Balance of convenience
[77] I do not consider the balance of convenience favours the interim relief Te Ohu seeks. Leaving aside the disconnect between the interim declaration it seeks and the declarations it pursues in the substantive proceeding, an order restraining the Minister from making TAC and TACC decision would not be a proportionate response. It is true that Te Ohu stands to lose between 1.7 million and 2.4 million quota shares if the Minister increases the TACC. But those holdings, as substantial as they are, and as important as they are, represent between 1.7 and 2.4 per cent of the fishery. The balance of convenience does not favour disruption to the wider fishery because of an arguable dispute about a slice of that size.
[78] Moreover, there are many others whose interests would be harmed if I were to suspend the coming year’s TACC decisions. Te Ohu stresses it has no quarrel with the 28N rights holders. 28N rights holders have waited patiently for nearly 40 years for their rights to be redeemed; none of this is their fault. Because of the magnitude of the increases the Minister is considering, SNA8’s 28N rights-holders stand to gain between 20 and 24 per cent of the quota in the fishery.
25 See [42] above.
[79] The rights-holders are not before the Court, and would have every right to feel aggrieved if, after such a long wait, a dispute between the Crown and Te Ohu derailed their entitlement to a large share of a lucrative fishery.
Overall justice
[80] I dismiss the present application with some regret. I have every sympathy for Te Ohu’s dismay at the prospect of still more settlement quota being lost; I agree its case is strong, and its desire to stop further harm is entirely understandable. But the breach, if there is one, has been going on for more than 30 years. If Te Ohu’s case is ultimately successful, Mr Colson is right to note that a comprehensive response will be required. There will be much to put right, including any further losses that occur between now and final resolution of the claim.

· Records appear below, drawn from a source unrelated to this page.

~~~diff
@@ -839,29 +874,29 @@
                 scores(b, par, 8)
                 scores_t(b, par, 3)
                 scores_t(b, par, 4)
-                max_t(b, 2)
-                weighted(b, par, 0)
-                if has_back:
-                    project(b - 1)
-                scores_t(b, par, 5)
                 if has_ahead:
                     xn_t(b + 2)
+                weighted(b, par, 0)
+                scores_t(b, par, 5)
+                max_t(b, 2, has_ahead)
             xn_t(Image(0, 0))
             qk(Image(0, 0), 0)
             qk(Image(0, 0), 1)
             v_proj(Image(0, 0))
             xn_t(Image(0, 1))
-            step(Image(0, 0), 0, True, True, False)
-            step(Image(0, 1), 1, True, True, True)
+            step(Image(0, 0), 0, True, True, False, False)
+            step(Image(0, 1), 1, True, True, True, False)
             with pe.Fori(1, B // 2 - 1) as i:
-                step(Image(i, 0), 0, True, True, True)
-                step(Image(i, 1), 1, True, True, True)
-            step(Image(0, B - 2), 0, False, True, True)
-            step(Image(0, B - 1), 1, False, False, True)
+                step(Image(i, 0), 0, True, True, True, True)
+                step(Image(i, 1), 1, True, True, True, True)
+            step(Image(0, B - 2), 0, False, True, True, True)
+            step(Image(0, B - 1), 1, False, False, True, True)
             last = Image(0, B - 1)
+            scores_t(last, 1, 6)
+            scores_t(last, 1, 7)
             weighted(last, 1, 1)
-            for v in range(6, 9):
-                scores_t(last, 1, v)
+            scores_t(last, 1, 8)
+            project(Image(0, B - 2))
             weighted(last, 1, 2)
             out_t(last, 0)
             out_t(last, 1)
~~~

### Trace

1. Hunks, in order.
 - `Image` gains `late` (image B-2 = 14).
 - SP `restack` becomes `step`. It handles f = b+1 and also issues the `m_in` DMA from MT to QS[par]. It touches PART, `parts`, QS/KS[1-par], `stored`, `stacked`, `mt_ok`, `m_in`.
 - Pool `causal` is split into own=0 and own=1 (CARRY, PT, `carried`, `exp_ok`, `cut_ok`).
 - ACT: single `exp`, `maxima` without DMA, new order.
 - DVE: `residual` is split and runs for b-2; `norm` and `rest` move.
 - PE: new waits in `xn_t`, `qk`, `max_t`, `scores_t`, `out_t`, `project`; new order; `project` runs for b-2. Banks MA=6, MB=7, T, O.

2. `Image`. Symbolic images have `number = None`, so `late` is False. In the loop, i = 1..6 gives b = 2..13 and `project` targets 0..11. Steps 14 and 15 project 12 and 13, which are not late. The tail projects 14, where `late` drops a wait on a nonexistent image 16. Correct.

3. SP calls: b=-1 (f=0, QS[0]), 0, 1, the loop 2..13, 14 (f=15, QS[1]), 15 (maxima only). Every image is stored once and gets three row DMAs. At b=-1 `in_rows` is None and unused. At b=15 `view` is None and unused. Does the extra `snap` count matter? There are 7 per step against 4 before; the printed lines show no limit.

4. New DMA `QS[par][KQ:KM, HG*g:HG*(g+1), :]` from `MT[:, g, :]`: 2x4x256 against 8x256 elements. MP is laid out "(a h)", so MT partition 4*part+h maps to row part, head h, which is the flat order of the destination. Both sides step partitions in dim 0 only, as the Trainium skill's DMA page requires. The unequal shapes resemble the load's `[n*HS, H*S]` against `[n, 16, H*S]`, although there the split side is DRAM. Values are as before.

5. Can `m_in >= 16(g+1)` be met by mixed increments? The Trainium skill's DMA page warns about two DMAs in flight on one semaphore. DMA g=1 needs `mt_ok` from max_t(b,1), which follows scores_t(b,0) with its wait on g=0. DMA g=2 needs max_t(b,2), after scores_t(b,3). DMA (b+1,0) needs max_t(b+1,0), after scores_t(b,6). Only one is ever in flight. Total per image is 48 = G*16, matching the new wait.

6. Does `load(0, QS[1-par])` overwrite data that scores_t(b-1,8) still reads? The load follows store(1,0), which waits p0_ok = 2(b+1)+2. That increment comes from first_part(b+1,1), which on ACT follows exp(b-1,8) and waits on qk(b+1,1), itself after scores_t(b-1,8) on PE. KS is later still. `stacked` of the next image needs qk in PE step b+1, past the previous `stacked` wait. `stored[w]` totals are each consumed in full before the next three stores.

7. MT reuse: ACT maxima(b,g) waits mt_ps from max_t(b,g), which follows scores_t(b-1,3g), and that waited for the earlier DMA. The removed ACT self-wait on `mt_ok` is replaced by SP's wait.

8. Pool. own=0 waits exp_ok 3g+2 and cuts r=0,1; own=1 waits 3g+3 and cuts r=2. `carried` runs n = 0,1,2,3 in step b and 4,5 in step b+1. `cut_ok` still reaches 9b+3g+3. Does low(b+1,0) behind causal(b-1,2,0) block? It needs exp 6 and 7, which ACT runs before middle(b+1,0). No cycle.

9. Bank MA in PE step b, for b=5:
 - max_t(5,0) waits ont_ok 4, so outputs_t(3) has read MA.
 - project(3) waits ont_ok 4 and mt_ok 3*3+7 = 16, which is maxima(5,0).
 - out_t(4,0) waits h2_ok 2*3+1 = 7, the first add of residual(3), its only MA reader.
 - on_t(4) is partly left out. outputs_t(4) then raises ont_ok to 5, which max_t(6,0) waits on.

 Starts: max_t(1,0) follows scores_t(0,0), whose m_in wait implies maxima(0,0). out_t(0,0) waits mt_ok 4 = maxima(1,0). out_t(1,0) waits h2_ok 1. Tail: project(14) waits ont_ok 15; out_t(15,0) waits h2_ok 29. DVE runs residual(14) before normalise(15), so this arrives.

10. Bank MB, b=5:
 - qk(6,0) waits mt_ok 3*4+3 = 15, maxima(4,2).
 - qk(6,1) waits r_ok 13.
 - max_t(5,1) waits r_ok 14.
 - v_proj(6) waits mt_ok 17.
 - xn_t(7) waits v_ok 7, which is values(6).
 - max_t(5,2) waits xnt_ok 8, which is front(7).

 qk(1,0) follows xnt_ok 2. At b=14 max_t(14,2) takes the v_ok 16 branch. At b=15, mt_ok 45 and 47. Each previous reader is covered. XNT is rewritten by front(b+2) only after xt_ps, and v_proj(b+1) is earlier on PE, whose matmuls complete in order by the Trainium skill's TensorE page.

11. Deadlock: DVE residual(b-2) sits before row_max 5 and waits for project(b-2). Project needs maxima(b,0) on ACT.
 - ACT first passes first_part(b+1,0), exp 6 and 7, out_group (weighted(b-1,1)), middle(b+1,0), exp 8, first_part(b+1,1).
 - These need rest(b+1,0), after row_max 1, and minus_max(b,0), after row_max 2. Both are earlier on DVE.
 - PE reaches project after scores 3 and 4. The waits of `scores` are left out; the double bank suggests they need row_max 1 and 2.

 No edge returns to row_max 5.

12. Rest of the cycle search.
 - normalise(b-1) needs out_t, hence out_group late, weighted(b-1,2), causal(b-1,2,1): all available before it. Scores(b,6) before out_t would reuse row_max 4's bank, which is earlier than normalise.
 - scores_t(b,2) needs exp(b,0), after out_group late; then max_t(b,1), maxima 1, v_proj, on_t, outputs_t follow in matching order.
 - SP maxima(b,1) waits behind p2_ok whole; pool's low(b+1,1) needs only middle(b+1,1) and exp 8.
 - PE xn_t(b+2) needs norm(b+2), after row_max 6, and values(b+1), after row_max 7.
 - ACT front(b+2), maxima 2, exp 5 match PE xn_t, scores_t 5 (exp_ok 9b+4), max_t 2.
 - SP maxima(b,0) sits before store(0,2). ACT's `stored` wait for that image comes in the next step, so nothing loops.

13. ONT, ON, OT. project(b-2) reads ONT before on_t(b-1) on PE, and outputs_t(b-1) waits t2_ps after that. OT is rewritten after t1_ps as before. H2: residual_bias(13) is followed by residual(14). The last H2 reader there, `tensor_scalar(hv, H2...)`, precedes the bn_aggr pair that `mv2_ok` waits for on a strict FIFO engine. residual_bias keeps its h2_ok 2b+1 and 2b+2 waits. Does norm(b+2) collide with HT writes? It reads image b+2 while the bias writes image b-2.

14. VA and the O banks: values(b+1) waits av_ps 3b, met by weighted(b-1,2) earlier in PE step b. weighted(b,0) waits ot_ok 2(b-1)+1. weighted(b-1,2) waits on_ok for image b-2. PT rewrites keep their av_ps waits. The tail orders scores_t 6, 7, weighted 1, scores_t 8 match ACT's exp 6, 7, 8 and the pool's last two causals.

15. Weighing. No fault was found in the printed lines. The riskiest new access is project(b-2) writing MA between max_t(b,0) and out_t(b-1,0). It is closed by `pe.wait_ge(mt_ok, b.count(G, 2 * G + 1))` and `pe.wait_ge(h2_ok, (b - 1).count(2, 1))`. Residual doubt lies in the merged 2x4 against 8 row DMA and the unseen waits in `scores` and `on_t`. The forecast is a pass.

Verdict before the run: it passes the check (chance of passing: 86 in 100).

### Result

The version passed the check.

[81] This case is confined to determining whether the Crown is in breach of the settlement and the Treaty. That said, at present I am not persuaded that even a proven breach of the settlement would render a TACC increase unlawful. The Minister proposes to apply the Fisheries Act as written. I am not persuaded the link between the arguable breach of the settlement and the exercise of lawful powers under the Fisheries Act is sufficiently strong to intervene.
[82] The breach, if established, arises because the Act does not meet the Crown’s settlement and Treaty obligations. Resolution and redress may take any number of forms, but I am not convinced that interfering in the forthcoming round of TACC decisions is the answer, especially given the damage that would accrue to innocent third parties and the wider economy. Interim relief is discretionary, and I decline to order it here.
Final observations
[83] I have already noted my disappointment at some of the positions adopted by the Crown in this proceeding. Claims arising from possible breaches of the Treaty (or Treaty settlements) should not be met by technical defences. The Crown’s professed confidence it is not in breach of its obligations is somewhat undercut by its determination to persuade me I should not even examine the question. If the Crown
is in breach of its obligations, it should be concerned about that, and anxious to put things right.
[84] It would be unwise for the Crown to ignore the possibility Te Ohu will ultimately be successful. Te Ohu has presented a very strong case. It follows that the Crown should at least be alert to the possibility of a declaration that the progressive loss of settlement quota breaches both the settlement and the Treaty, in a way which has resulted in long-term unfairness and harm to Māori.
[85] If that declaration is eventually made, Ms Casey is right to note that every fresh redemption of 28N rights will compound the breach. The Crown should consider itself on notice that that outcome, either in this Court or elsewhere, is a distinct possibility.
Result
[86] The application is dismissed. Costs are reserved and will be determined as part of the substantive proceeding.